Abstract Full-Text HTML XML Download Download as PDF (Size:444KB) PP. 362-377
DOI: 10.4236/ojce.2017.73025    1,997 Downloads   6,317 Views   Citations

ABSTRACT

The City of Cabanatuan is dubbed as the “Tricycle Capital of the Philippines”. Tricycle is a three wheeled vehicle used to transport people. Cabanatuan has about 30,000 registered gas-fed four-stroke motorized tricycles. Tricycle operation in this City has become the source of livelihood for around 10,000 families. Its number has tremendously increased despite growing competition and declining net daily income and the adverse effects it brings to the environment. The study analyzed the different aspects in the adoption of E-trikes (electric tricycles) as a mode of public transport system replacing motorized tricycles in the city. The conceptual framework of sustainable development was used to analyze the data. Basic accounting method in determining return on investment and payback period were used to compare the cost and return from among the current mode of transportation as against the adoption of E-trike. Data gathering employed the interviews, survey questionnaires and focus group discussion. The three areas of sustainability measured in the study were economic, socio-political and environmental. The study showed that from among 412 tricycle driver-operators randomly selected, majority were amenable to the shift from engine propelled tricycle to E-trike. However, cost of E-trike deters adoption and full implementation by the City Government. Political issue is also the utmost consideration since work displacement is imminent among the stakeholders once adoption of this mode takes place. On the other side, E-trike was found to be sustainable in the long run both on the point of view of operators and the riding public. The paper recommended that policy regulation be laid down, adopted, and implemented by the local government unit in response to the Philippines Cleaner Air Act.

1. Introduction

The use of tricycle has become the mode of transportation in most developing cities of the world [1] . Tricycle (motorized and non-motorized) is the prime mode of intra-city transportation [2] though considered as informal sector, its impact on transportation and management is beyond question [3] . In China, working tricycles continue to provide social and economic needs despite the threat of being phased out due to the neoliberal mobility developing within the city [4] . In India, the same mode of transportation is used by common people which posed a major challenge to the growing population on how the government would maintain good air quality [5] . In Nigeria, the use of motorized tricycle is encouraged within the city limits to decongest the traffic [6] . In Metro Manila, Philippines, it is the prevailing mode of transportation using secondary streets occupying the front seat in local policy making in local governance and urban development [7] . In Cabanatuan City Philippines, this mode of transportation comprises more than 50% of conveyances in view of the limited routes that jeepneys could take [8] .

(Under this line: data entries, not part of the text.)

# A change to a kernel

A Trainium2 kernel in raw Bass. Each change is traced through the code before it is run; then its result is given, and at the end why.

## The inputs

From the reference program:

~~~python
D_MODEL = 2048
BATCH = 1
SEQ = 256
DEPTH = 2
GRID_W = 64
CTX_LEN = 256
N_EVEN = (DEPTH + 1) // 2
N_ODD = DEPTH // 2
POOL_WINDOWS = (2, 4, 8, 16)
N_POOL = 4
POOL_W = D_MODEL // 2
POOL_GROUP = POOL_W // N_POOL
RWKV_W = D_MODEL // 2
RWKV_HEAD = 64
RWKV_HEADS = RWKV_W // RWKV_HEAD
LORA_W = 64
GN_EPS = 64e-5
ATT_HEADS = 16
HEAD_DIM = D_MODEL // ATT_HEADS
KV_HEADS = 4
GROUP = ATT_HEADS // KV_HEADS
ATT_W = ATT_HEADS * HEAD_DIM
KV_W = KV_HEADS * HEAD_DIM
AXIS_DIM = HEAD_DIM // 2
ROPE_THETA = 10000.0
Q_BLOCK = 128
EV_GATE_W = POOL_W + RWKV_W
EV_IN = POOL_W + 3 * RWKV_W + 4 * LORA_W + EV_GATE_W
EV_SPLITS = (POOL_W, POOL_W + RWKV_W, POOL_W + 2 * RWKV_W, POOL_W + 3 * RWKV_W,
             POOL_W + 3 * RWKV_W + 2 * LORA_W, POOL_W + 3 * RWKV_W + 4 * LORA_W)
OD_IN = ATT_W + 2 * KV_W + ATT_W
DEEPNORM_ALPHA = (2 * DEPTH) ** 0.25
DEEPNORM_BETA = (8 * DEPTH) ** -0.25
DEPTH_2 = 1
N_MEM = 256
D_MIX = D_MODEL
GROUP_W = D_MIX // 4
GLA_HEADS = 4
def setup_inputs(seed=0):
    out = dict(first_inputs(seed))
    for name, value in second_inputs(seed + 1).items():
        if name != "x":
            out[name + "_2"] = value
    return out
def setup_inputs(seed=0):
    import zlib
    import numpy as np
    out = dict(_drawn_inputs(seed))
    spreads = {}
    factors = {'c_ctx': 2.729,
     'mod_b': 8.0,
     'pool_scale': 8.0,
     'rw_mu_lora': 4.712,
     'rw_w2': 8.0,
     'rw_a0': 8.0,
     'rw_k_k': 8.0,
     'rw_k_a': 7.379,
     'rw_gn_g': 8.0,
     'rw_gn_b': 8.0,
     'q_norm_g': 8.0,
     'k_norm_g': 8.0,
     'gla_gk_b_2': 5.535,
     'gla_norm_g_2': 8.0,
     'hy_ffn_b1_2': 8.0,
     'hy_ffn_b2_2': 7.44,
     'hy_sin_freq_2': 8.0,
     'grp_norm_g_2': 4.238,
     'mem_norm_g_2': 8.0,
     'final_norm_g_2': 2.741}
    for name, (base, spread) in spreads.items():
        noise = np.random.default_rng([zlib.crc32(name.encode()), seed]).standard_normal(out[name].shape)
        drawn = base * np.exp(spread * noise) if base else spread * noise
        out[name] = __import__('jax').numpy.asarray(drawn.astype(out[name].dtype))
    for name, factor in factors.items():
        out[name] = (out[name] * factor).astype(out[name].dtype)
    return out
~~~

In the Philippines, electric tricycle or E-trike is the same as tricycle in terms of configuration or almost as similar to that of the traditional rickshaw which is three-wheeled, and can ferry several passengers and dependent on the body design and capacity of the motor engine. E-trike is run by electricity while the latter is gas-fed. A typical design popular in the Philippines is that a sidecar which is attached to the side of a motorcycle for carrying passengers.

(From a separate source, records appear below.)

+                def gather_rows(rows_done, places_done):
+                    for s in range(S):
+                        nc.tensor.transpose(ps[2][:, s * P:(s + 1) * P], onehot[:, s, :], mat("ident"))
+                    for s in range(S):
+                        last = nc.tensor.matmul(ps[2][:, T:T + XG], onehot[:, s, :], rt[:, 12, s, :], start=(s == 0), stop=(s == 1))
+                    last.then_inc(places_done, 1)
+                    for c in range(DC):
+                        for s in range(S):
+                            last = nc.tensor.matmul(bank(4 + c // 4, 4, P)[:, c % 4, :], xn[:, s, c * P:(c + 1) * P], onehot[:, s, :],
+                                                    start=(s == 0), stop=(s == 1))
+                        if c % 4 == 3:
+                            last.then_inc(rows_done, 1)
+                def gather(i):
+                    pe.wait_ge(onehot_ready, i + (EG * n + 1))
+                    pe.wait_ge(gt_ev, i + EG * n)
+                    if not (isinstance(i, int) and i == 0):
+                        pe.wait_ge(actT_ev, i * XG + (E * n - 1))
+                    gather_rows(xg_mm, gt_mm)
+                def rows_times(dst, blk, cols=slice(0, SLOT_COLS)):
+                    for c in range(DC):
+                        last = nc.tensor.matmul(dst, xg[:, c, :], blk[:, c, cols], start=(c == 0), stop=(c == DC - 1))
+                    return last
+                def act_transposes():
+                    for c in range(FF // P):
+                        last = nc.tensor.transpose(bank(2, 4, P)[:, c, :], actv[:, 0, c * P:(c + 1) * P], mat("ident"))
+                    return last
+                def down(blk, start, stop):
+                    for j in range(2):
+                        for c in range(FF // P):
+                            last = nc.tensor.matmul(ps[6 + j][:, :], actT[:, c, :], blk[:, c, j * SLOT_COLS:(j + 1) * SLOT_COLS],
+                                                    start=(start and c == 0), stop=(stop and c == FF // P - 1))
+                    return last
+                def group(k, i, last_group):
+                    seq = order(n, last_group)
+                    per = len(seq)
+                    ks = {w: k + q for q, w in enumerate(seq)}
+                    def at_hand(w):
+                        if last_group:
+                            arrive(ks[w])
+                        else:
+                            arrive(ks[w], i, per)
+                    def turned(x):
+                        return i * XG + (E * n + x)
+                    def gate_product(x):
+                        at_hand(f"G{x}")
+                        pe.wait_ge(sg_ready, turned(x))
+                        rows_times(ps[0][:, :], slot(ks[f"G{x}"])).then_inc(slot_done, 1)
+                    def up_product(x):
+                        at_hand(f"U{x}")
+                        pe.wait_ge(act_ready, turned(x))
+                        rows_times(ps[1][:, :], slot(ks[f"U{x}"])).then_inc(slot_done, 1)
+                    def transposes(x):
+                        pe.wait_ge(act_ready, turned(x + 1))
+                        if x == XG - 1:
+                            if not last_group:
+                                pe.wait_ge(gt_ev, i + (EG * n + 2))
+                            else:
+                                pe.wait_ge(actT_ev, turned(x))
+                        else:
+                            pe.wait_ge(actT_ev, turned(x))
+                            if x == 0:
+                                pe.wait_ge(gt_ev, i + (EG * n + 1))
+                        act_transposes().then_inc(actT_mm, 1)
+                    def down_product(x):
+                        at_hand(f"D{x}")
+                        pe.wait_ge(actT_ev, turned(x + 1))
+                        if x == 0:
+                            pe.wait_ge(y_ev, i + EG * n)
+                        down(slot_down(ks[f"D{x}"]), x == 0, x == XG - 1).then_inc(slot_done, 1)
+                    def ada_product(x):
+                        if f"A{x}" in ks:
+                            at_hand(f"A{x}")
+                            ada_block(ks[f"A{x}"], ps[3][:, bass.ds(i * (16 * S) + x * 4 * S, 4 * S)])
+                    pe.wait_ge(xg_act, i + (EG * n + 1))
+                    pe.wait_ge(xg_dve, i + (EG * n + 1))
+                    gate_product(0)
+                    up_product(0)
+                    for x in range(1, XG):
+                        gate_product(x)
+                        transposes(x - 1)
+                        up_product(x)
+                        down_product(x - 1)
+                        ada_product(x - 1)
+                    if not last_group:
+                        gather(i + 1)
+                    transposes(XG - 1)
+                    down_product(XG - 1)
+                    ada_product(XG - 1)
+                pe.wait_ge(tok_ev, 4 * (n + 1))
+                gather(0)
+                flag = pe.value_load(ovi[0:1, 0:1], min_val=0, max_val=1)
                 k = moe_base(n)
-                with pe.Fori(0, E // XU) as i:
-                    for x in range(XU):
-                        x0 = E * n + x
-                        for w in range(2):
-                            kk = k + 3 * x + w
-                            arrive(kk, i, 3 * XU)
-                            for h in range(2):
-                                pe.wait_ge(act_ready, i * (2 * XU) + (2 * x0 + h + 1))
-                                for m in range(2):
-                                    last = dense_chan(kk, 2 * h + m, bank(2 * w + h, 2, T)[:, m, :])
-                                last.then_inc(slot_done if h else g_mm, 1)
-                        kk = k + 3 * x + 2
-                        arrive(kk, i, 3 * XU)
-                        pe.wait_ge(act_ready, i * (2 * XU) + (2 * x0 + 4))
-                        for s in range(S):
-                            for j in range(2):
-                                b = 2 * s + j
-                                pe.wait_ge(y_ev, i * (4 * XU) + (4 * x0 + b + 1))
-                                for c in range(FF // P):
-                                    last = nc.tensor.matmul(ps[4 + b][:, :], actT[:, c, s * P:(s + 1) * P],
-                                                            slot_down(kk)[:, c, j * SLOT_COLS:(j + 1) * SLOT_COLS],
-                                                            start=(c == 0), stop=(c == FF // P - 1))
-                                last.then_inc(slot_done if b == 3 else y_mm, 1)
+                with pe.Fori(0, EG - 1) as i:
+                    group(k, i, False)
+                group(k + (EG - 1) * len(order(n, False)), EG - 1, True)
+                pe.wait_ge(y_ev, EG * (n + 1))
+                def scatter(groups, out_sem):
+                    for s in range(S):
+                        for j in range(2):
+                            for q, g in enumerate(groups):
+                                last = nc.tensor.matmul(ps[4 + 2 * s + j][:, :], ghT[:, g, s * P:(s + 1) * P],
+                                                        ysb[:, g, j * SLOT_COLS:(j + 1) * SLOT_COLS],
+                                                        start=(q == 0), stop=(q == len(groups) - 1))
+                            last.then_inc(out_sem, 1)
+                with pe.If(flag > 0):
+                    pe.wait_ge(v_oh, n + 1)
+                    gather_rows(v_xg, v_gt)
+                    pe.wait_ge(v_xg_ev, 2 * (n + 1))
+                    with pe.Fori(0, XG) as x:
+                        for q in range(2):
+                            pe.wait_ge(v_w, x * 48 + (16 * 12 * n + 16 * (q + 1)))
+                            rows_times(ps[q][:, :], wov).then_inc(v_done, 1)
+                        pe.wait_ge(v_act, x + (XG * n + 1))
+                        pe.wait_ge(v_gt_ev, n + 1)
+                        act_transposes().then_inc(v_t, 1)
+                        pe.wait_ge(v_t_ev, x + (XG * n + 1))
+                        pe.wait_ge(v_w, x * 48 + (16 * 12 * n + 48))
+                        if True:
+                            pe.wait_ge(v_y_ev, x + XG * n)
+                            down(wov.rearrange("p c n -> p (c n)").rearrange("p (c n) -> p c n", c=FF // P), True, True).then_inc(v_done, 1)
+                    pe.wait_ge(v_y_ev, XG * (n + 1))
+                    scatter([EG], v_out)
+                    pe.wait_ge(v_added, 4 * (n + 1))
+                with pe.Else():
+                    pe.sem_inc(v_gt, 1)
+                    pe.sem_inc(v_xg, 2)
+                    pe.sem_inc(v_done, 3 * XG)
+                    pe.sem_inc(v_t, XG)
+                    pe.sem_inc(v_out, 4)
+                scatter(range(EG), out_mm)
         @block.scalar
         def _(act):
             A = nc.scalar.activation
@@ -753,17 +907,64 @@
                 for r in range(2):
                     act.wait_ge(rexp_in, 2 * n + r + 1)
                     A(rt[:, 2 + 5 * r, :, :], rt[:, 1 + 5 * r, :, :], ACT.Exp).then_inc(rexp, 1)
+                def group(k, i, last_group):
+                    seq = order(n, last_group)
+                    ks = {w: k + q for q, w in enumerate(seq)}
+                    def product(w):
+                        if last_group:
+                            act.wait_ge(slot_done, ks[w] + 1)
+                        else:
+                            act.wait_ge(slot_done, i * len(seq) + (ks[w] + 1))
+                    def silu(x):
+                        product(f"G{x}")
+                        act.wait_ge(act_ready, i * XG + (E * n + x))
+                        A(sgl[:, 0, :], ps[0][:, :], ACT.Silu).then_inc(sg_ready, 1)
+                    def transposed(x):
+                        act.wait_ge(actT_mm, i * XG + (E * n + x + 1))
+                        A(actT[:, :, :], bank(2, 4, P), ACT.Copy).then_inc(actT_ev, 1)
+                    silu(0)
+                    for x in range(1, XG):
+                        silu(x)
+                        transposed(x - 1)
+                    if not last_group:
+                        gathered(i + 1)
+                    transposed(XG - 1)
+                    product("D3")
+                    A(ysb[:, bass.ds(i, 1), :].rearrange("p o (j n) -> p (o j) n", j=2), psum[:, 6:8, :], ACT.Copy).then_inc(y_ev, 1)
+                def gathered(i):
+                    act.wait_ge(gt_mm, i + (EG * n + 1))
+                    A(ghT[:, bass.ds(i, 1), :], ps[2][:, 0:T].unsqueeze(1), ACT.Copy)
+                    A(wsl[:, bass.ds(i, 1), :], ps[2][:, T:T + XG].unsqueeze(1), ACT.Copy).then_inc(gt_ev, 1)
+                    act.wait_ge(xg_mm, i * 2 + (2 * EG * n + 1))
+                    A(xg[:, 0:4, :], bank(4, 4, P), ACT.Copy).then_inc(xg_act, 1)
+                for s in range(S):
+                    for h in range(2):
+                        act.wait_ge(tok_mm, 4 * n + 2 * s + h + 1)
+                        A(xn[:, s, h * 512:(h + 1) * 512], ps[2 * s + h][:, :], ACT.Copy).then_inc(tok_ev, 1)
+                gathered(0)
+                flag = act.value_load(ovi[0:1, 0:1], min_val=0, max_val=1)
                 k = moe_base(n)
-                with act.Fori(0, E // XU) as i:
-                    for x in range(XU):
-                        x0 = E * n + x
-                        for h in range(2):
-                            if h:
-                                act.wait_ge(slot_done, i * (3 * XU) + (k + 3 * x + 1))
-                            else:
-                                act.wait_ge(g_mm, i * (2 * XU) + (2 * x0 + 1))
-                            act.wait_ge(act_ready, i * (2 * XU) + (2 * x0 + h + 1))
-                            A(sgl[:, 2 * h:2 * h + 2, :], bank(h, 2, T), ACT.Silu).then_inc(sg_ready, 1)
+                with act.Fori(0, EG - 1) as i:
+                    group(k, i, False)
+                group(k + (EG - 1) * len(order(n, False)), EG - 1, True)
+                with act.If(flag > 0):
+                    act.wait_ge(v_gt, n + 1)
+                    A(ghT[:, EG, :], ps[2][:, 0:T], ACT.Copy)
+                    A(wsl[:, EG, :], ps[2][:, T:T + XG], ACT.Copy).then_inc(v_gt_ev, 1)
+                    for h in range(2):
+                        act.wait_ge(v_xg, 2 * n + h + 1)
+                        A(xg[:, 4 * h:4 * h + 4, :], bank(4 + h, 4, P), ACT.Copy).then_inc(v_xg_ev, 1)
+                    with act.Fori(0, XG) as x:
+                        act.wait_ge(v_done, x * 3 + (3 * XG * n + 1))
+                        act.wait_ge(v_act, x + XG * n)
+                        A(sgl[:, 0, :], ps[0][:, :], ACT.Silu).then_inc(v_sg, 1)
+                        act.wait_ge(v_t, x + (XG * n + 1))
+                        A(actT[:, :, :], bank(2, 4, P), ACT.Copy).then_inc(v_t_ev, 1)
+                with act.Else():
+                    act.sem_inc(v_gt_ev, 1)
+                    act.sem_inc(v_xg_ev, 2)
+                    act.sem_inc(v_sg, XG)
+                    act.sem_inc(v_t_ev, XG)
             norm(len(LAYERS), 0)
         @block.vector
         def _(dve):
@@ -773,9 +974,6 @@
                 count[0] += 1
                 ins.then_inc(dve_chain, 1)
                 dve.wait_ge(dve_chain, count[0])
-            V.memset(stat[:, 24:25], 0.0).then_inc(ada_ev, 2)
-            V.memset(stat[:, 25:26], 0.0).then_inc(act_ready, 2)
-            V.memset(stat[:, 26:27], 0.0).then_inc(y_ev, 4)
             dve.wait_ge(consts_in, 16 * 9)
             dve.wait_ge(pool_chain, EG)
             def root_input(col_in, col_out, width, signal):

The use of motorized tricycle is already a part of every Cabanatueno’s everyday living. It is used as a mode of commuting, freight delivery system, private family service and source of income. A rough estimate made by the City Legalization Office in charge of issuing franchise to tricycle operators showed that there are 10,000 driver-operators of motorized tricycle plying daily in the city with color-coding in place. The operation of tricycle generates a daily income equivalent to P2 million pesos or roughly 40,000U$ (at the exchange rate of 1U$ = P50) from the riding public. In a recent study conducted by Balaria, it was found that there is a dwindling 5U$ daily income in operating a tricycle compared to 10U$ to 20U$ per day during the last decade [9] . The study also found that Cabanatuan continued to experience increase in tricycle population due to: 1) high unemployment and absence of alternative livelihood; and 2) increase in commuting population. Despite this trend, tricycles remain to be the prime mode of transportation in the City.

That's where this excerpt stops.